Information given =
****

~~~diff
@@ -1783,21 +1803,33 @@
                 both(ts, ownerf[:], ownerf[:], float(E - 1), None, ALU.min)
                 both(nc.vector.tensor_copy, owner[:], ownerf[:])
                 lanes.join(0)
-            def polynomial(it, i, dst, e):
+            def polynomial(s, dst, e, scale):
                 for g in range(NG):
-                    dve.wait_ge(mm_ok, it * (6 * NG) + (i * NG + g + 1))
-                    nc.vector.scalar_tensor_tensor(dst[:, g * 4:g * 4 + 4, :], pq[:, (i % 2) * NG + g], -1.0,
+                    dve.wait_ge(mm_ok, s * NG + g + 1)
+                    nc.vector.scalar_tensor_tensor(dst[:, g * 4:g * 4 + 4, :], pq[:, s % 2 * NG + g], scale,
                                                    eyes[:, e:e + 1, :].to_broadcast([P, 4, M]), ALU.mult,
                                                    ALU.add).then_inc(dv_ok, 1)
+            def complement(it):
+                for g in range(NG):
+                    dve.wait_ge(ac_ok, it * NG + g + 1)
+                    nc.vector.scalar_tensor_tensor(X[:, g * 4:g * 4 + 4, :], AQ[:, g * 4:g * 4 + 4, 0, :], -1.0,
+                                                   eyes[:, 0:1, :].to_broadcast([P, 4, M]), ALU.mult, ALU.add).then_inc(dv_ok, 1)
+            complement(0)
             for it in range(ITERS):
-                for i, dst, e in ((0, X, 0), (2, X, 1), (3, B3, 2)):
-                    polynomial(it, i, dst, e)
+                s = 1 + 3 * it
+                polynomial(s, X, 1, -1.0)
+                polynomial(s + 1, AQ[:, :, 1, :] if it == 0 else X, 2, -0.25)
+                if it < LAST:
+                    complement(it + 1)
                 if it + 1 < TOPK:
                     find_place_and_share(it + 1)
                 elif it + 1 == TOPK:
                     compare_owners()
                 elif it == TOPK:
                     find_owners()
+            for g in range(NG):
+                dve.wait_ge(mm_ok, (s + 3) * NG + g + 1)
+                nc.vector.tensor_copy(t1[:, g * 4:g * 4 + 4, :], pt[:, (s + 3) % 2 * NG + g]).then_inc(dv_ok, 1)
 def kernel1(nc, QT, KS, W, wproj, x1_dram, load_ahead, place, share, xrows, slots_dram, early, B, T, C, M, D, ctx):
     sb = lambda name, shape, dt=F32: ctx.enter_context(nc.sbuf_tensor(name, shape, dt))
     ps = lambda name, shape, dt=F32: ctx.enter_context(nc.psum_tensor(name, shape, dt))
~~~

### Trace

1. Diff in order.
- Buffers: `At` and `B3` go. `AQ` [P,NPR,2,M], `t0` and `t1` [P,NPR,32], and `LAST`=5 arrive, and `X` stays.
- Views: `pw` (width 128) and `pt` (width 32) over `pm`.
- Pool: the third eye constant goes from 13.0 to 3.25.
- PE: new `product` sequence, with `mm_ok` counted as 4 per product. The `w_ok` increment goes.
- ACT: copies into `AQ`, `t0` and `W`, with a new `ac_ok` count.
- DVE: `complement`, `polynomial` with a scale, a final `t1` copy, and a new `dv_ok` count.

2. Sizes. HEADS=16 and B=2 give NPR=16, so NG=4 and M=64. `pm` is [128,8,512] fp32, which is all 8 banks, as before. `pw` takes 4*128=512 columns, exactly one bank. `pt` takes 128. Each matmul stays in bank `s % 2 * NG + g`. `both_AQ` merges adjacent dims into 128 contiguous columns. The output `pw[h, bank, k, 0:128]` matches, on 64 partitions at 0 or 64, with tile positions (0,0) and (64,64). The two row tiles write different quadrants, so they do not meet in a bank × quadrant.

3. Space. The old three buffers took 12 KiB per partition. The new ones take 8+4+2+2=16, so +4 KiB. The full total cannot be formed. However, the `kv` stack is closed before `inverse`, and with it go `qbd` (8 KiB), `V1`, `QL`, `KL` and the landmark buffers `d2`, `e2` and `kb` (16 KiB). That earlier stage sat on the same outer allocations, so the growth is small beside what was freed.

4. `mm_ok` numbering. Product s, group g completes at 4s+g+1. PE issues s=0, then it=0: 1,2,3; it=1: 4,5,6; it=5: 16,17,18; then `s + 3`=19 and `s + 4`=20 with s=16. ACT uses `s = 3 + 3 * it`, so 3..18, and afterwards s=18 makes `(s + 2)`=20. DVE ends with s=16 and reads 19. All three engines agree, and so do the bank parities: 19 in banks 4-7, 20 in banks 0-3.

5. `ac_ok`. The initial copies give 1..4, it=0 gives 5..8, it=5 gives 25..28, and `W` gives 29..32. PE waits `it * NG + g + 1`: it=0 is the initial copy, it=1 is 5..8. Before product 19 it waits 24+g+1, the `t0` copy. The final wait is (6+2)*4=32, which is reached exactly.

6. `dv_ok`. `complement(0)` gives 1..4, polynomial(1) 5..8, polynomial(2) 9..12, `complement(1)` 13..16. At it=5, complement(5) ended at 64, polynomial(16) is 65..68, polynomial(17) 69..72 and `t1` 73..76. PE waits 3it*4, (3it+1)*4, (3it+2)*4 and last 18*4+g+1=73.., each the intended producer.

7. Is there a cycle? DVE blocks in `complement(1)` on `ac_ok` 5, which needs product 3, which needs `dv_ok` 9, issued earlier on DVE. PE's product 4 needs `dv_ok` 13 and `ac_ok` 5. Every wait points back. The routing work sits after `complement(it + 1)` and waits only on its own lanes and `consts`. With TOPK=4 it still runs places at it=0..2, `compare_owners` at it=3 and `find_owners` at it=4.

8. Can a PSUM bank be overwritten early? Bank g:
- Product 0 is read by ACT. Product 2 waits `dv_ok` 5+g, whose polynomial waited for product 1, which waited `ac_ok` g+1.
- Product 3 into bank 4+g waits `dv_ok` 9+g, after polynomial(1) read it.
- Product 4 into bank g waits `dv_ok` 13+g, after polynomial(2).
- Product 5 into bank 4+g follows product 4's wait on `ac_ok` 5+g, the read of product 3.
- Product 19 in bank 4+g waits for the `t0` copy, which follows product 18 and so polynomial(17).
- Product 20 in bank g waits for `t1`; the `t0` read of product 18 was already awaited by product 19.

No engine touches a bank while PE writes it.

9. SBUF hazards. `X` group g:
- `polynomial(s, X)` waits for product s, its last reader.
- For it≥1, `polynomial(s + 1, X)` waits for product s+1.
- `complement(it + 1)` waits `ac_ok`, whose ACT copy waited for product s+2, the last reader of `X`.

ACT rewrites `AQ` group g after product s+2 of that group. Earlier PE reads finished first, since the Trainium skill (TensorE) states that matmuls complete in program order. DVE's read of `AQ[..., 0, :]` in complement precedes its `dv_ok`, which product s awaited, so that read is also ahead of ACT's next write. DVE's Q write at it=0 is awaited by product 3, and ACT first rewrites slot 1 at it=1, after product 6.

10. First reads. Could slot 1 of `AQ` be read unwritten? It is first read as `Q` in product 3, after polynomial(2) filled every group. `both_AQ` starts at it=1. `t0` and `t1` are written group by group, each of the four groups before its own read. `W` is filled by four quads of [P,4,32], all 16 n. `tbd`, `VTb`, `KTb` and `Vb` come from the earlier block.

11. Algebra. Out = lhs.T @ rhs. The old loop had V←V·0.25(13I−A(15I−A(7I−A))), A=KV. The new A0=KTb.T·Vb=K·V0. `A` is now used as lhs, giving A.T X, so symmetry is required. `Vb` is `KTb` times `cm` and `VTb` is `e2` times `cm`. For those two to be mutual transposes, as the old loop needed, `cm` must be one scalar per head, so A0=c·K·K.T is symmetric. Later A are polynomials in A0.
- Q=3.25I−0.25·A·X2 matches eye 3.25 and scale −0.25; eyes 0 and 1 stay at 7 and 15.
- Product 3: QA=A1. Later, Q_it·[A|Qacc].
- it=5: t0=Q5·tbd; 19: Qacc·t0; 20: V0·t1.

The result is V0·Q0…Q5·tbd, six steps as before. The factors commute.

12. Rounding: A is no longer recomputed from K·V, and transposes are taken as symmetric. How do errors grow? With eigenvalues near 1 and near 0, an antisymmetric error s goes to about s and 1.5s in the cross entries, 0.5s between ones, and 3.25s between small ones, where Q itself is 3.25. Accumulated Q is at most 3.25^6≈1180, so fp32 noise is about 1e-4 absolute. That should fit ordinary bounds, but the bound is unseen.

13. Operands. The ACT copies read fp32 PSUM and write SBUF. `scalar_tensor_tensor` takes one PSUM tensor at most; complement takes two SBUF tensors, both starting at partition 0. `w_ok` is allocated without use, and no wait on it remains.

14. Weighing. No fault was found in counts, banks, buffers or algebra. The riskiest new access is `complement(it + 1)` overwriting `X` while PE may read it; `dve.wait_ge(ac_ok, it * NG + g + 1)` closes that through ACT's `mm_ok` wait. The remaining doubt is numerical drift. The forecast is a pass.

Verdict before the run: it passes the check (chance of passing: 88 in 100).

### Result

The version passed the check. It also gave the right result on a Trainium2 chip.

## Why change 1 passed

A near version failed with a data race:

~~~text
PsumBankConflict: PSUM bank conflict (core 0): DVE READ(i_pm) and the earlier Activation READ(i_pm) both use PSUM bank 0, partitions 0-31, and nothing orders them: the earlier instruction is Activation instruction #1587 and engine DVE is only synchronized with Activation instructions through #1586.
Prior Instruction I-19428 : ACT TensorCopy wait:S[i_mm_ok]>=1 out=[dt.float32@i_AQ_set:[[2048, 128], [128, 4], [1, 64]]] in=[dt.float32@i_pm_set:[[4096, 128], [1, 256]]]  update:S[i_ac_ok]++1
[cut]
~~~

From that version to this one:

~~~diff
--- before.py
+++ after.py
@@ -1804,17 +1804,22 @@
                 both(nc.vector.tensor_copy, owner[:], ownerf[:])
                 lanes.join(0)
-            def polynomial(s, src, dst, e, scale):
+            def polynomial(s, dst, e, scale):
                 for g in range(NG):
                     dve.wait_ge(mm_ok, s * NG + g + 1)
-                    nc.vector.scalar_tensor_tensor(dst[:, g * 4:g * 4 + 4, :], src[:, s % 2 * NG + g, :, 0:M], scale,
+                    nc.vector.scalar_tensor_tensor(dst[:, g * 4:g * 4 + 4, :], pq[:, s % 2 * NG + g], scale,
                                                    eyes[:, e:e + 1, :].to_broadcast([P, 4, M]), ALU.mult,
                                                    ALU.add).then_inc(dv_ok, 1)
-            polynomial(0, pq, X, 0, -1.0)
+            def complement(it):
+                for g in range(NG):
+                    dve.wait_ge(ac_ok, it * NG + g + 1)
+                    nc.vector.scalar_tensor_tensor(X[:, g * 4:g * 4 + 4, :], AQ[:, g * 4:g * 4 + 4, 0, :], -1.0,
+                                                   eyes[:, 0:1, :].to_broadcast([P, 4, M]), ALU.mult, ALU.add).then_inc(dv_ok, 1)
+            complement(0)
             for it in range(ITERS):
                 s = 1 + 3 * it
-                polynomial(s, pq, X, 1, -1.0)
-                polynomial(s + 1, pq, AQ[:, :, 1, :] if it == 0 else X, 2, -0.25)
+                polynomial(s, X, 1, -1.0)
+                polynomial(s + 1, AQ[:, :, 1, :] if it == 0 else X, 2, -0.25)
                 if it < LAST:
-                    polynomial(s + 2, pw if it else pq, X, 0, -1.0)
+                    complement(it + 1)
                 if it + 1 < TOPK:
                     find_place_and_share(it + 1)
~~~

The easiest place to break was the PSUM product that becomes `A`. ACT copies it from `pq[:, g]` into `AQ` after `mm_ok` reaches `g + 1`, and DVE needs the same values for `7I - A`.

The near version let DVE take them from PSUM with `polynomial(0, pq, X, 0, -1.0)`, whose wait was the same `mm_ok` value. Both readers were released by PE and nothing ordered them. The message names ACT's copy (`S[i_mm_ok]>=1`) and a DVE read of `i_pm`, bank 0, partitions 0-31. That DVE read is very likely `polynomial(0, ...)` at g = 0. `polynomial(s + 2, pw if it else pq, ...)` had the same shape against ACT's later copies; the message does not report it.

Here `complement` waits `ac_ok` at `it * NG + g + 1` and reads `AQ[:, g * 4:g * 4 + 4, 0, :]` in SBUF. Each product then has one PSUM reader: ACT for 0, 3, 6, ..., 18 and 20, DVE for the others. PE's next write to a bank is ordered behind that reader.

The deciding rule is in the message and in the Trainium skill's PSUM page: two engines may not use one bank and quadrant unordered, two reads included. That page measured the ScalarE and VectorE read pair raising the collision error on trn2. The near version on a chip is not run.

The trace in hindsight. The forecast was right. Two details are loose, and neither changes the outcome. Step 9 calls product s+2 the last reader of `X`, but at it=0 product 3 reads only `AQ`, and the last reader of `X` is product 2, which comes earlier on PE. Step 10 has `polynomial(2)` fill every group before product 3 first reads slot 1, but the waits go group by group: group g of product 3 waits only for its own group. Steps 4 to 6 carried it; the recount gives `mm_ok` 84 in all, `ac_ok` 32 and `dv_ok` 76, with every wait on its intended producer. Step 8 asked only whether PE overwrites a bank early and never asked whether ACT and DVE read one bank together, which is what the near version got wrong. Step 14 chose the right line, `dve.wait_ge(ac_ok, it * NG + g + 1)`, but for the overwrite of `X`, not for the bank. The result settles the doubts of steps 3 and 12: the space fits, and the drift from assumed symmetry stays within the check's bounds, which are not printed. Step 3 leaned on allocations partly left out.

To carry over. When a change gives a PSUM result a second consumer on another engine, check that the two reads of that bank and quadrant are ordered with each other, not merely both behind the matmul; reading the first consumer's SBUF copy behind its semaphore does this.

****

What is required = The response should hold exactly the lines starting at the line with "whose ACT copy" and ending at the line with "after product 6.", and no other line of the material above.

Completed exercise =
- `complement(it + 1)` waits `ac_ok`, whose ACT copy waited for product s+2, the last reader of `X`.

ACT rewrites `AQ` group g after product s+2 of that group. Earlier PE reads finished first, since the Trainium skill (TensorE) states that matmuls complete in program order. DVE's read of `AQ[..., 0, :]` in complement precedes its `dv_ok`, which product s awaited, so that read is also ahead of ACT's next write. DVE's Q write at it=0 is awaited by product 3, and ACT first rewrites slot 1 at it=1, after product 6.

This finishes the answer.